#### Your goal:
What you return should match the records below exactly.

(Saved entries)

------------------------------------------------

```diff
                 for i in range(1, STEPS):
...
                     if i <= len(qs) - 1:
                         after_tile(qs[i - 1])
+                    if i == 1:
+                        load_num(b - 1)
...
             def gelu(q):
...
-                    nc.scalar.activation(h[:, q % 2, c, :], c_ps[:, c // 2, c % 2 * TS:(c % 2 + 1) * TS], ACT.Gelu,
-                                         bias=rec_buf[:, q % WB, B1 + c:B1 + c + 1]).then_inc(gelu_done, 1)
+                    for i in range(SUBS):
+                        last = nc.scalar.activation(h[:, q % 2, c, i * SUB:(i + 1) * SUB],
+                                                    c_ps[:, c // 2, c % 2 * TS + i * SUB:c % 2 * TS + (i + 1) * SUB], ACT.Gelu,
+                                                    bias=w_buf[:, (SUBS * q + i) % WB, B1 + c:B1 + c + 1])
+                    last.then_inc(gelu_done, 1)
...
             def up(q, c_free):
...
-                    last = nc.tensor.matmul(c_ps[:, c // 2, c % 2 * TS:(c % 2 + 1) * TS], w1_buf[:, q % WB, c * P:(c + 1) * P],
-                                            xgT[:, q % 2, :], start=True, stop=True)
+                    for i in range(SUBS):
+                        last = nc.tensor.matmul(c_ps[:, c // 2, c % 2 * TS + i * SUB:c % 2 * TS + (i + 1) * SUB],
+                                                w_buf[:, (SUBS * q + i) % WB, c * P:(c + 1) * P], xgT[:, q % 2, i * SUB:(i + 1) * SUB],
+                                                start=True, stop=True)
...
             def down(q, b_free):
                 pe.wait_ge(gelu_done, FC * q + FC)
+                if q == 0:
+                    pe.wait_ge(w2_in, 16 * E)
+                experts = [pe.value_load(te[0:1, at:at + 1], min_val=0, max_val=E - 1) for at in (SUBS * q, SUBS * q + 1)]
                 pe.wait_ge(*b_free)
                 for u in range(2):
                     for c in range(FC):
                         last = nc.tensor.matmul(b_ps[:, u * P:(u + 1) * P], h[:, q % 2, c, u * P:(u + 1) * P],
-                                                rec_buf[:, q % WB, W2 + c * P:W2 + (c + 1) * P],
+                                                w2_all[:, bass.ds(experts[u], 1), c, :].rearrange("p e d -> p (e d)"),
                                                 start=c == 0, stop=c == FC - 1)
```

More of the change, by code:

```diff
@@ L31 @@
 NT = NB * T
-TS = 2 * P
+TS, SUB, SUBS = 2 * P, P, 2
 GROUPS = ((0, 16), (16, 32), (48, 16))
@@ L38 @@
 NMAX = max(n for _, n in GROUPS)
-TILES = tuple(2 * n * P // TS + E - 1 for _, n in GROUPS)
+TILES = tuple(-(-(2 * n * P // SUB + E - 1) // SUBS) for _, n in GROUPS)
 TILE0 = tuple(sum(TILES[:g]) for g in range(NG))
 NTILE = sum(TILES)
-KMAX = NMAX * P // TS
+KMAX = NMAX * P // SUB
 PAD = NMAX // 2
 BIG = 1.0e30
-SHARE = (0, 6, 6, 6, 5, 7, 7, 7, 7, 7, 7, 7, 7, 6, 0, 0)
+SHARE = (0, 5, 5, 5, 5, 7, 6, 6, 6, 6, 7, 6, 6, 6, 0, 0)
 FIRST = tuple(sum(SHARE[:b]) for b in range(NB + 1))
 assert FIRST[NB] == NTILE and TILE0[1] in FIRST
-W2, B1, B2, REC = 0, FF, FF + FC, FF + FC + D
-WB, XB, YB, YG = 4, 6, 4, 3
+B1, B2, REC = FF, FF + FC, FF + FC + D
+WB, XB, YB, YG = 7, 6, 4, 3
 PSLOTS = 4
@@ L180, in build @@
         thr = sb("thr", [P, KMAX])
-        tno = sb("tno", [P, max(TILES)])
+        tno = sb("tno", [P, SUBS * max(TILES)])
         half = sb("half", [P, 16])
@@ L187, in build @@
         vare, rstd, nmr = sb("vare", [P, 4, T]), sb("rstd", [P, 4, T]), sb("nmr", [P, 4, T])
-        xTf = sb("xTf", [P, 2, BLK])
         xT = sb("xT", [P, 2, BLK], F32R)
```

------------------------------------------------

#### Task response:
```diff
                 for i in range(1, STEPS):
...
                     if i <= len(qs) - 1:
                         after_tile(qs[i - 1])
+                    if i == 1:
+                        load_num(b - 1)
...
             def gelu(q):
...
-                    nc.scalar.activation(h[:, q % 2, c, :], c_ps[:, c // 2, c % 2 * TS:(c % 2 + 1) * TS], ACT.Gelu,
-                                         bias=rec_buf[:, q % WB, B1 + c:B1 + c + 1]).then_inc(gelu_done, 1)
+                    for i in range(SUBS):
+                        last = nc.scalar.activation(h[:, q % 2, c, i * SUB:(i + 1) * SUB],
+                                                    c_ps[:, c // 2, c % 2 * TS + i * SUB:c % 2 * TS + (i + 1) * SUB], ACT.Gelu,
+                                                    bias=w_buf[:, (SUBS * q + i) % WB, B1 + c:B1 + c + 1])
+                    last.then_inc(gelu_done, 1)
...
             def up(q, c_free):
...
-                    last = nc.tensor.matmul(c_ps[:, c // 2, c % 2 * TS:(c % 2 + 1) * TS], w1_buf[:, q % WB, c * P:(c + 1) * P],
-                                            xgT[:, q % 2, :], start=True, stop=True)
+                    for i in range(SUBS):
+                        last = nc.tensor.matmul(c_ps[:, c // 2, c % 2 * TS + i * SUB:c % 2 * TS + (i + 1) * SUB],
+                                                w_buf[:, (SUBS * q + i) % WB, c * P:(c + 1) * P], xgT[:, q % 2, i * SUB:(i + 1) * SUB],
+                                                start=True, stop=True)
...
             def down(q, b_free):
                 pe.wait_ge(gelu_done, FC * q + FC)
+                if q == 0:
+                    pe.wait_ge(w2_in, 16 * E)
+                experts = [pe.value_load(te[0:1, at:at + 1], min_val=0, max_val=E - 1) for at in (SUBS * q, SUBS * q + 1)]
                 pe.wait_ge(*b_free)
                 for u in range(2):
                     for c in range(FC):
                         last = nc.tensor.matmul(b_ps[:, u * P:(u + 1) * P], h[:, q % 2, c, u * P:(u + 1) * P],
-                                                rec_buf[:, q % WB, W2 + c * P:W2 + (c + 1) * P],
+                                                w2_all[:, bass.ds(experts[u], 1), c, :].rearrange("p e d -> p (e d)"),
                                                 start=c == 0, stop=c == FC - 1)
```

More of the change, by code:

```diff
@@ L31 @@
 NT = NB * T
-TS = 2 * P
+TS, SUB, SUBS = 2 * P, P, 2
 GROUPS = ((0, 16), (16, 32), (48, 16))
@@ L38 @@
 NMAX = max(n for _, n in GROUPS)
-TILES = tuple(2 * n * P // TS + E - 1 for _, n in GROUPS)
+TILES = tuple(-(-(2 * n * P // SUB + E - 1) // SUBS) for _, n in GROUPS)
 TILE0 = tuple(sum(TILES[:g]) for g in range(NG))
 NTILE = sum(TILES)
-KMAX = NMAX * P // TS
+KMAX = NMAX * P // SUB
 PAD = NMAX // 2
 BIG = 1.0e30
-SHARE = (0, 6, 6, 6, 5, 7, 7, 7, 7, 7, 7, 7, 7, 6, 0, 0)
+SHARE = (0, 5, 5, 5, 5, 7, 6, 6, 6, 6, 7, 6, 6, 6, 0, 0)
 FIRST = tuple(sum(SHARE[:b]) for b in range(NB + 1))
 assert FIRST[NB] == NTILE and TILE0[1] in FIRST
-W2, B1, B2, REC = 0, FF, FF + FC, FF + FC + D
-WB, XB, YB, YG = 4, 6, 4, 3
+B1, B2, REC = FF, FF + FC, FF + FC + D
+WB, XB, YB, YG = 7, 6, 4, 3
 PSLOTS = 4
@@ L180, in build @@
         thr = sb("thr", [P, KMAX])
-        tno = sb("tno", [P, max(TILES)])
+        tno = sb("tno", [P, SUBS * max(TILES)])
         half = sb("half", [P, 16])
@@ L187, in build @@
         vare, rstd, nmr = sb("vare", [P, 4, T]), sb("rstd", [P, 4, T]), sb("nmr", [P, 4, T])
-        xTf = sb("xTf", [P, 2, BLK])
         xT = sb("xT", [P, 2, BLK], F32R)
```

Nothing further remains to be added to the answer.